S’exprimant à l’occasion du 23ème anniversaire de l’agression rebelle de l’an 2000, El hadj Moussa Solano, ministre de l’intérieur et de la sécurité à l’époque des faits, a levé un coin du voile sur cette histoire tragique de la Guinée, notamment l’apport du richissime homme d’affaires, El hadj Mamadou Sylla dans cette guerre qui a fait plus de 3 000 victimes dans le pays.
Alors qu’El hadj Mamadou Sylla continue de clamer haut et fort que l’État guinéen lui doit de l’argent pour le financement qu’il a fait pour l’achat des armes, El Hadj Moussa Solano a indiqué que l’homme d’affaire s’est engagé auprès de l’État, pour bouter hors de nos frontières, les rebelles de façon généreuse.
‘’Nous avons d’abord analysé la situation, nous avons vu qu’il était difficile d’aller à bout de cette rébellion, si on ne trouvait pas de stratégie conséquente. Il fallait voir concrètement qu’est-ce qu’on allait faire. Il fallait donc créer des comités villageois de défense, c’est ce que nous avons fait. Nous avons donc confié à ces comités villageois de défense des armes, c’est-à-dire, les fusils de chasse et des munitions, pour qu’ils se défendent parce que les rebelles qui venaient, décidément, venaient pour enlever des vies. Nous avons essayé d’armer ces comités et Mamadou Sylla a été très généreux. Il a dit, dans cette preuve, je ne peux pas me mettre à l’écart, j’accompagne le pays et le gouvernement et je le fais de façon généreuse. Il l’a fait, il fait venir les armes, nous avons donné aux gens et ça été quelque de chose dans la réduction de la rébellion’’, a expliqué l’ancien président du PUP chez nos confrères de Sabari FM.

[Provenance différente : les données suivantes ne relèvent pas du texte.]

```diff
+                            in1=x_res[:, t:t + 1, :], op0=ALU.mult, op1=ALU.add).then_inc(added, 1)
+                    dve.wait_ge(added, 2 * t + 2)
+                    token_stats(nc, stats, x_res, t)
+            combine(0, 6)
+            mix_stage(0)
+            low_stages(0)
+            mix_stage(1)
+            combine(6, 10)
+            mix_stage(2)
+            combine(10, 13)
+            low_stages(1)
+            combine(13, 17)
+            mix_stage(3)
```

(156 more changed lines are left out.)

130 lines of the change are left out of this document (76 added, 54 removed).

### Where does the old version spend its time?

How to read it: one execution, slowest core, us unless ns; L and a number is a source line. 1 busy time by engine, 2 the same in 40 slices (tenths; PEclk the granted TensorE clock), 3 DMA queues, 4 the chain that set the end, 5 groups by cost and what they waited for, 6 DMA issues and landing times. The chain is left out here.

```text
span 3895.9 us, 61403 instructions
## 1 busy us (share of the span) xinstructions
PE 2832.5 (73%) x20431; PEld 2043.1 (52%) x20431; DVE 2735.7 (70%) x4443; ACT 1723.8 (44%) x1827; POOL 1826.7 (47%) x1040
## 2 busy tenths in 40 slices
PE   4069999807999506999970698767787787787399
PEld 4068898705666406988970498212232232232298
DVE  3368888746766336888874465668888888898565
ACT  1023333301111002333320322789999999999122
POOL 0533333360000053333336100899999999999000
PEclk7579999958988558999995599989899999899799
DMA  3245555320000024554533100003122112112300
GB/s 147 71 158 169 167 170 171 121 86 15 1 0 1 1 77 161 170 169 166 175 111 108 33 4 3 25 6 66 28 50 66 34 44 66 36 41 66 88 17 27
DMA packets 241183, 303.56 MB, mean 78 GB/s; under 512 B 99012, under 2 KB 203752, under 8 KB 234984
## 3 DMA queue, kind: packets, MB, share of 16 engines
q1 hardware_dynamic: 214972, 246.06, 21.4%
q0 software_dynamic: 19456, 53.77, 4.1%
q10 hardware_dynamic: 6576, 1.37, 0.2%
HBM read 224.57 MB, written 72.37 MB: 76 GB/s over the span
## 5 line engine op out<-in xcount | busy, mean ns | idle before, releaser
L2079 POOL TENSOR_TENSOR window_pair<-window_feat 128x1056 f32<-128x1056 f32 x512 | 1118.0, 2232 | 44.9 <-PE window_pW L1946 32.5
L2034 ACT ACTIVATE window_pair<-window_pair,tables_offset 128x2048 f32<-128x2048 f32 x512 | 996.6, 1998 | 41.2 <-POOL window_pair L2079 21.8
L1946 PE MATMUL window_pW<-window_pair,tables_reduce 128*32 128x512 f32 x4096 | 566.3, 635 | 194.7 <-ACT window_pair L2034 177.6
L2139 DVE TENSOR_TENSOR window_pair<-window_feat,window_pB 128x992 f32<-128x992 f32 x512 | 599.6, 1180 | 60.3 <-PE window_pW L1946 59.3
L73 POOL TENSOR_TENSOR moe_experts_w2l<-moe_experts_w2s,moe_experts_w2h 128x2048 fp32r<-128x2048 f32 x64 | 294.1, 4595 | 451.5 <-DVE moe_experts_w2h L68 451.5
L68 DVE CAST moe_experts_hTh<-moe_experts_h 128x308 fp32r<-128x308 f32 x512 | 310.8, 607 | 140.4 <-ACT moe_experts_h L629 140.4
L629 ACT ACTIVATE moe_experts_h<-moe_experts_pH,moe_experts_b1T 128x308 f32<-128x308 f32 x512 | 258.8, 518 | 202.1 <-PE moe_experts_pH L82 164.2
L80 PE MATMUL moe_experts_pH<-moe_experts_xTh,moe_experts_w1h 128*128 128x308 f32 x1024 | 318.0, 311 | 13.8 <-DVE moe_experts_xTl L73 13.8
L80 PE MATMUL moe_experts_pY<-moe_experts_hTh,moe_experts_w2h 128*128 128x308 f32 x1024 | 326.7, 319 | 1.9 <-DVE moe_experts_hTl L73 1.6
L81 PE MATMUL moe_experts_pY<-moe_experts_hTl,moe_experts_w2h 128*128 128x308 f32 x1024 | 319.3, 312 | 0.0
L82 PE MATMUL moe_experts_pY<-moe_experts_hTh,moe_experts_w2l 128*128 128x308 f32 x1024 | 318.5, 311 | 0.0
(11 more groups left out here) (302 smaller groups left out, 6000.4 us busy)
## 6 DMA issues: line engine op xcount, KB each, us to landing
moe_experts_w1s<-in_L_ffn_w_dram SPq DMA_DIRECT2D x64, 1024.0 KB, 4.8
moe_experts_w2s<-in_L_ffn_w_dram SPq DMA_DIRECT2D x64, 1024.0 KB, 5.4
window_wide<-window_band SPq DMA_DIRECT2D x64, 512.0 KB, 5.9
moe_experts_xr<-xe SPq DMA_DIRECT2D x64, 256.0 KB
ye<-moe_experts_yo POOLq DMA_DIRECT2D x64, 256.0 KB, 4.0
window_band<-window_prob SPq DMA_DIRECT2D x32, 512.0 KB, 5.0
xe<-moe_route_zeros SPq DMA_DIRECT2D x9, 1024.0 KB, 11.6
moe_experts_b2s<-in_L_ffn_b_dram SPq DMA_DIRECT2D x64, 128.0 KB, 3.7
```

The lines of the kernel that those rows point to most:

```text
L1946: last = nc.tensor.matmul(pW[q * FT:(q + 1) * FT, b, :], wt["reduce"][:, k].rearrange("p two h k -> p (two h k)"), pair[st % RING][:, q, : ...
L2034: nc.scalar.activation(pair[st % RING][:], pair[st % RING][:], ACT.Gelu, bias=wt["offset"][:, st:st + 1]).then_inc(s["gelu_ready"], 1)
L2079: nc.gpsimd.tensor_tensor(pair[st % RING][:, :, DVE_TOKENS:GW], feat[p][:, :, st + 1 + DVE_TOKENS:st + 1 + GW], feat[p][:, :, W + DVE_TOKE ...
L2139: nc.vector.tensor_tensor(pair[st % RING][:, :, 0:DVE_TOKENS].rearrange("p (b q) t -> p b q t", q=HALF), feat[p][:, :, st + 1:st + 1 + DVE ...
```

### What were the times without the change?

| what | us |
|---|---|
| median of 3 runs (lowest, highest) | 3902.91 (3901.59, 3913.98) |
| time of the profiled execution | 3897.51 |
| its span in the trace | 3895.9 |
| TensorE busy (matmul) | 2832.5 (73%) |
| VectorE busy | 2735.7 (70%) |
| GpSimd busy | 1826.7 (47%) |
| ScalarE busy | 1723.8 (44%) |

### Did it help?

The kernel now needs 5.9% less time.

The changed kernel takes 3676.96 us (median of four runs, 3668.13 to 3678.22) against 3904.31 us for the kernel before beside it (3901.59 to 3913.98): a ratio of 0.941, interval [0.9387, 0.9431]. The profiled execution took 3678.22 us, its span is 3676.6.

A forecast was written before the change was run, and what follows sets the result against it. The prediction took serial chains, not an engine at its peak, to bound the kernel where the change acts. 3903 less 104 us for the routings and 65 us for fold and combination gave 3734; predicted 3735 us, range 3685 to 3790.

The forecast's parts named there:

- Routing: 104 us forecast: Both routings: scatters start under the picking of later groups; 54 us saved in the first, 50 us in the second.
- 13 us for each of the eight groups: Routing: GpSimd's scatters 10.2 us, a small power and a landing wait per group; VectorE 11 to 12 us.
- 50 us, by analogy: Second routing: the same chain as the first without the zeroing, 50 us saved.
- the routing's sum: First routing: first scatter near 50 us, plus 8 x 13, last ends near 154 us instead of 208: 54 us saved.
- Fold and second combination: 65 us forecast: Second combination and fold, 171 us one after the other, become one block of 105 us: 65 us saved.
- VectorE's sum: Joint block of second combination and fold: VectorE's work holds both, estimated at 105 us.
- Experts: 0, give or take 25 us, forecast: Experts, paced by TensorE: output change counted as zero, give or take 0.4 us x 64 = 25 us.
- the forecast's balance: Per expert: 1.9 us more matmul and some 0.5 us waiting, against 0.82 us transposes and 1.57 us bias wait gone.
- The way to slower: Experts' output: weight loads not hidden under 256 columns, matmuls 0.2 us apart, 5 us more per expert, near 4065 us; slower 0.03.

Et poursuivre : ‘’Quand les rebelles ont su que les jeunes gens ont des armes et qu’ils pouvaient les éliminer aussi, ils ont cru que la capacité d’élimination n’était pas seulement à leur niveau. Ce n’était plus une maîtrise qui leur était reconnue à eux seuls. Nous aussi, nous étions capables maintenant à travers nos jeunes, de pouvoir faire la réplique. Et c’est que nous avons fait sur toute la ligne frontière de la Basse côte jusqu’en Forêt. Voilà, Mamadou Sylla, s’il dit que l’État lui doit, ça je ne peux pas complètement savoir, parce que ce sont des questions de compatibilité. C’est un engagement qu’il a pris pour son pays, je le sais. Maintenant, jusqu’à hauteur de combien ? Ça, je ne saurais le dire parce que ce sont les choses de compatibilité. Ce n’est pas venu d’un trait, c’est venu au compte-goutte. À chaque fois qu’on avait besoin des armes, il nous livrait. Donc, voilà la situation et nous devons saluer Mamadou Sylla pour cet acte’’, a-t-il martelé.
CAMARA Mamadouba, pour Lerevelateur224.com.